La République atomiste
Manuel Valls ne s’est pas contenté de s’adresser à Bruxelles du haut de la tribune du Sénat. Pendant que la caste médiatique agitait le hochet que lui tendait Valls avec la fusion des régions (14, 12, 15, 13…), il s’en prenait à la République. Sa nouvelle trouvaille ? Vouloir
« adapter la réforme territoriale ». Autrement dit faire du particulier dans le particulier, adapter une loi qui est elle-même atomiste. La Loi, et plus encore lorsqu’il s’agit d’un cadre institutionnel, doit nécessairement partir du général. Manuel Valls, lui, inverse l’ordre de ce qui fait sens commun pour partir des spécificités locales et en tirer une loi dérogatoire faite
«d’expérimentations ». Le problème n’est dès lors pas simplement constitutionnel. C’est d’abord une remise en cause de ce qui prévaut à l’unité et l’indivisibilité de la République. La loi à géométrie variable de Hollande se reflète dans la loi expérimentale de Valls.
C’est sur ce modèle dé-constituant que Manuel Valls a annoncé vouloir affaiblir l’État. Non content d’annoncer qu’il va
« renforcer les régions » et
« faire émerger le couple régions-métropoles », le Premier Ministre précise que
« les régions devront bénéficier de leviers puissants, de leviers stratégiques, pour préparer l’avenir de notre pays ». Voilà donc l’avenir du pays remis entre les mains des régions, comme si la France était déjà un état fédéral ! Mais Valls va plus loin et développe sa méthode. Il se dit ainsi
« favorable à de nouveaux transferts de compétences » de l’État vers les régions
« en matière de développement économique et d’accompagnement vers l’emploi », sous formes d’expérimentations pour ce dernier point. Où comment faire d’un échec sur le front de l’emploi une opportunité pour déliter la République ! La réforme de l’État qui va de pair avec la réforme territoriale sera bien celle de son dessaisissement.

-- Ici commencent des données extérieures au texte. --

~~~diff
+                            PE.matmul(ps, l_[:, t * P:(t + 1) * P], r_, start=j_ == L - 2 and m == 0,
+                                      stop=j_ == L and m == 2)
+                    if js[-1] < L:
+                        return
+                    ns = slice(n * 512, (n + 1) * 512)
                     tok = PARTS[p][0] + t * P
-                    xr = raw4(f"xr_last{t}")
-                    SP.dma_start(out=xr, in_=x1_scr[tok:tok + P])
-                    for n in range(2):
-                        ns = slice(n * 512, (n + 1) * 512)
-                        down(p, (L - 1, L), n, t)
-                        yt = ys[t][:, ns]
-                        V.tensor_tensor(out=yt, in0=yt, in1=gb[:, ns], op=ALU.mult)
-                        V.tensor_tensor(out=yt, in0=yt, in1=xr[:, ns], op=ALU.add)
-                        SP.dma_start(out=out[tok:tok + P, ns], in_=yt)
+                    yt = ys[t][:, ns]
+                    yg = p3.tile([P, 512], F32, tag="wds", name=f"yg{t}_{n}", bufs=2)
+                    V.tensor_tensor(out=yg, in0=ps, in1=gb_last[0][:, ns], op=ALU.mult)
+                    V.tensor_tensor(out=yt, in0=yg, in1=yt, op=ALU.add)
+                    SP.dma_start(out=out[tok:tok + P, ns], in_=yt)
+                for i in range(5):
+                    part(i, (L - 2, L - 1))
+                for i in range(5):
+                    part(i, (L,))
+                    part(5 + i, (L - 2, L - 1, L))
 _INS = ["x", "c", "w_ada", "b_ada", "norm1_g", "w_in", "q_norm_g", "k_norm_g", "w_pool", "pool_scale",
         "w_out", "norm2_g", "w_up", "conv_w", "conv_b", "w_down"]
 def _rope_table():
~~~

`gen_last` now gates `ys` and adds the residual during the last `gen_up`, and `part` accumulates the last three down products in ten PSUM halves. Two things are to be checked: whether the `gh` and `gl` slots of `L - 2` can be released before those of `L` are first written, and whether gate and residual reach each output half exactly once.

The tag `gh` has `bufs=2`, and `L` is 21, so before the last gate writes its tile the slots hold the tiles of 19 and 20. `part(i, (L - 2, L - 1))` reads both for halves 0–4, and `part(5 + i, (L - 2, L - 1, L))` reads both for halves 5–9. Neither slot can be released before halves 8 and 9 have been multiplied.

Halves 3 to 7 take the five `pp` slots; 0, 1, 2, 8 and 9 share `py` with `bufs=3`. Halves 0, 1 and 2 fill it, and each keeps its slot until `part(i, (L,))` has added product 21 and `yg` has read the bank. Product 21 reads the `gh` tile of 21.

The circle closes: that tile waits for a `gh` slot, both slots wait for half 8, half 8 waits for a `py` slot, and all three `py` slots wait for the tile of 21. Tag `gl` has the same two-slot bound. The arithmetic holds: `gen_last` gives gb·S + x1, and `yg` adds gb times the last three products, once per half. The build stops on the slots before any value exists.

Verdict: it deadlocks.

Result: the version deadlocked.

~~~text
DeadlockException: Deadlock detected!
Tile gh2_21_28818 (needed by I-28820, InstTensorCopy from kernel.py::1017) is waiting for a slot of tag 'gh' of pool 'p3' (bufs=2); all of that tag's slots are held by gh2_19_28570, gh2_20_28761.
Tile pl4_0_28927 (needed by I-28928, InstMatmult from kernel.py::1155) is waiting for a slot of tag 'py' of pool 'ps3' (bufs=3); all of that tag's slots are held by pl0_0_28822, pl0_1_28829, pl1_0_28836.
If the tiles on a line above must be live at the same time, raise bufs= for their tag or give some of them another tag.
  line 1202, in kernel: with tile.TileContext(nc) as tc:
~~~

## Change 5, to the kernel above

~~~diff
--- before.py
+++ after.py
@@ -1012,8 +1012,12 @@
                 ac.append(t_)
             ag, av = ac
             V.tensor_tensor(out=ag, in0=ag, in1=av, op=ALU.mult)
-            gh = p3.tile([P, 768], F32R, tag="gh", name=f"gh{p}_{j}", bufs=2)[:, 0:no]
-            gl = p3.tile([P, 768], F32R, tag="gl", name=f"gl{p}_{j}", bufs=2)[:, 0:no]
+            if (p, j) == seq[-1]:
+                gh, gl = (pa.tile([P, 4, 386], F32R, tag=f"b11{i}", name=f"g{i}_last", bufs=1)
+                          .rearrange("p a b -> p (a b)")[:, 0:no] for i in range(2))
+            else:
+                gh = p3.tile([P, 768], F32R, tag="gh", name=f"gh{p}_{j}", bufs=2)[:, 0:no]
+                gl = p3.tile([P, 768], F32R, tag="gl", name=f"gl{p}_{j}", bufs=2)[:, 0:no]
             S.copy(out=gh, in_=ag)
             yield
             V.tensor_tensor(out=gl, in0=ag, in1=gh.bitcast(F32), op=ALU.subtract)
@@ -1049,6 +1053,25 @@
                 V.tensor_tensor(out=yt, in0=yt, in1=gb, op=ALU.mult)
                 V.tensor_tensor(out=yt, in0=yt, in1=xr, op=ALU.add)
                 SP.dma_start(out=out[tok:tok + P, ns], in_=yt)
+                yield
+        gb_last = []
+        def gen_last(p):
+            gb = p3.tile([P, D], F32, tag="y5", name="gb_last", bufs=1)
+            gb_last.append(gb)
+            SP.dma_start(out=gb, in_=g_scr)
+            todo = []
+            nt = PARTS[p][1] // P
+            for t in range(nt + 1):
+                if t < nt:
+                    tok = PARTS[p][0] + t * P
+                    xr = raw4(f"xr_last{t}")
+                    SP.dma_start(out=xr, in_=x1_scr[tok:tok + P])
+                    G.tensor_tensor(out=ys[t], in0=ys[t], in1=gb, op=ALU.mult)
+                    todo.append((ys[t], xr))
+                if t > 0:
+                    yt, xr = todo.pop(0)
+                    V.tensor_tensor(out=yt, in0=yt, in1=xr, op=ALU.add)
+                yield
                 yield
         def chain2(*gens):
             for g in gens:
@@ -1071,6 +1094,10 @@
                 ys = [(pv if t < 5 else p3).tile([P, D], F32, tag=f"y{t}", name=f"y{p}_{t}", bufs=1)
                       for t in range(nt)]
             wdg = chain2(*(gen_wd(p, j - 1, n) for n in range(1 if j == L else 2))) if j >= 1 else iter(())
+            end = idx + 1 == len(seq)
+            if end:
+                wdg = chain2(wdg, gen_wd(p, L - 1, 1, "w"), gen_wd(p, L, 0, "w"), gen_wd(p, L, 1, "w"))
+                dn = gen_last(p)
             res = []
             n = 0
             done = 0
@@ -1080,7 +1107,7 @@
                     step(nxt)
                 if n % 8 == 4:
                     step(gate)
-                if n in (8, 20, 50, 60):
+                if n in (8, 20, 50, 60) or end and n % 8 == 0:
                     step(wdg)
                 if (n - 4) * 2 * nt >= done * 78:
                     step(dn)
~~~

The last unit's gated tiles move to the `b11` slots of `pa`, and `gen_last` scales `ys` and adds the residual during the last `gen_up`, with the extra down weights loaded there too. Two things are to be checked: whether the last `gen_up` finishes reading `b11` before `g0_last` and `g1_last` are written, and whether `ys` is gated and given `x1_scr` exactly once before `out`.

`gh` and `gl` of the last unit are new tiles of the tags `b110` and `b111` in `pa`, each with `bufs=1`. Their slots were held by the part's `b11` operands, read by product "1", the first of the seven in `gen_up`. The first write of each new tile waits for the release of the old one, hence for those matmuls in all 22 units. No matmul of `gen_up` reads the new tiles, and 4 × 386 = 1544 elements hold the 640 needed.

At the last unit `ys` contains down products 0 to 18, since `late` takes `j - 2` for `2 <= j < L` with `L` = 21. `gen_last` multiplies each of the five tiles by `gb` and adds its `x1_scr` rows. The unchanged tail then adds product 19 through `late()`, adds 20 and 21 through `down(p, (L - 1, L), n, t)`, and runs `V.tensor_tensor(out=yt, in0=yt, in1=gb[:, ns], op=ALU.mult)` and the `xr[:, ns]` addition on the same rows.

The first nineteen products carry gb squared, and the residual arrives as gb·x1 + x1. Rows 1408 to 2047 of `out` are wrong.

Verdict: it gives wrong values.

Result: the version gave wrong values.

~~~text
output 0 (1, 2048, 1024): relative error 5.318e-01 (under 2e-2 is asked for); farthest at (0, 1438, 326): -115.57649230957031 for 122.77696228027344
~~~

Et le peuple là-dedans ? Point trop n’en faut. Le modèle démocratique de Valls, ce sont les intercommunalités :
« Avec l’élection des conseillers communautaires par fléchage, l’intercommunalité a enfin trouvé la légitimité démocratique qui lui manquait ». Avec une telle mise à distance du peuple, Valls sait pouvoir dérouler dans ces lieux la politique commune de la caste :
« Nous devrons toujours garder à l’esprit que la gouvernance intercommunale, pour être efficace, doit reposer sur l’accord de chacun ». De fait, pour Manuel Valls,
« l’intercommunalité c’est aussi ce lieu où bien souvent l’intérêt général prime, où les élus dépassent les clivages locaux ou partisans ». Les élus communaux apprécieront. Le peuple aussi, lui qui dans la vie rêvée de Valls n’est donc plus le dépositaire de cet intérêt général. Il est au contraire urgent qu’il le redevienne. Face à la réforme territoriale de Hollande et Valls, vite, la 6
ème République.
Rythmes scolaires
Le 28 octobre, Manuel Valls a annoncé devant le Sénat.la suppression de la suppression pour 2015 du fonds d’amorçage pour les rythmes scolaires. Cette mesure qui figurait dans le projet de loi de finance (art 55) prévoyait la suppression de la part fixe (pour tous les élèves et toutes les communes) du fonds de compensation distribué par l’État aux communes. Devant le tollé suscité, Valls a reculé. Mais au-delà de 2015, rien n’est garanti. Ce retrait ne peut être qu’un premier pas. C’est désormais le décret sur les rythmes qui doit être remisé. Car par cette annonce à l’occasion d’un discours sur la réforme territoriale, Manuel Valls a fait lui-même le lien entre l’un et l’autre et de lever le voile sur l’enjeu réel de la réforme des rythmes scolaires : la territorialisation de l’éducation.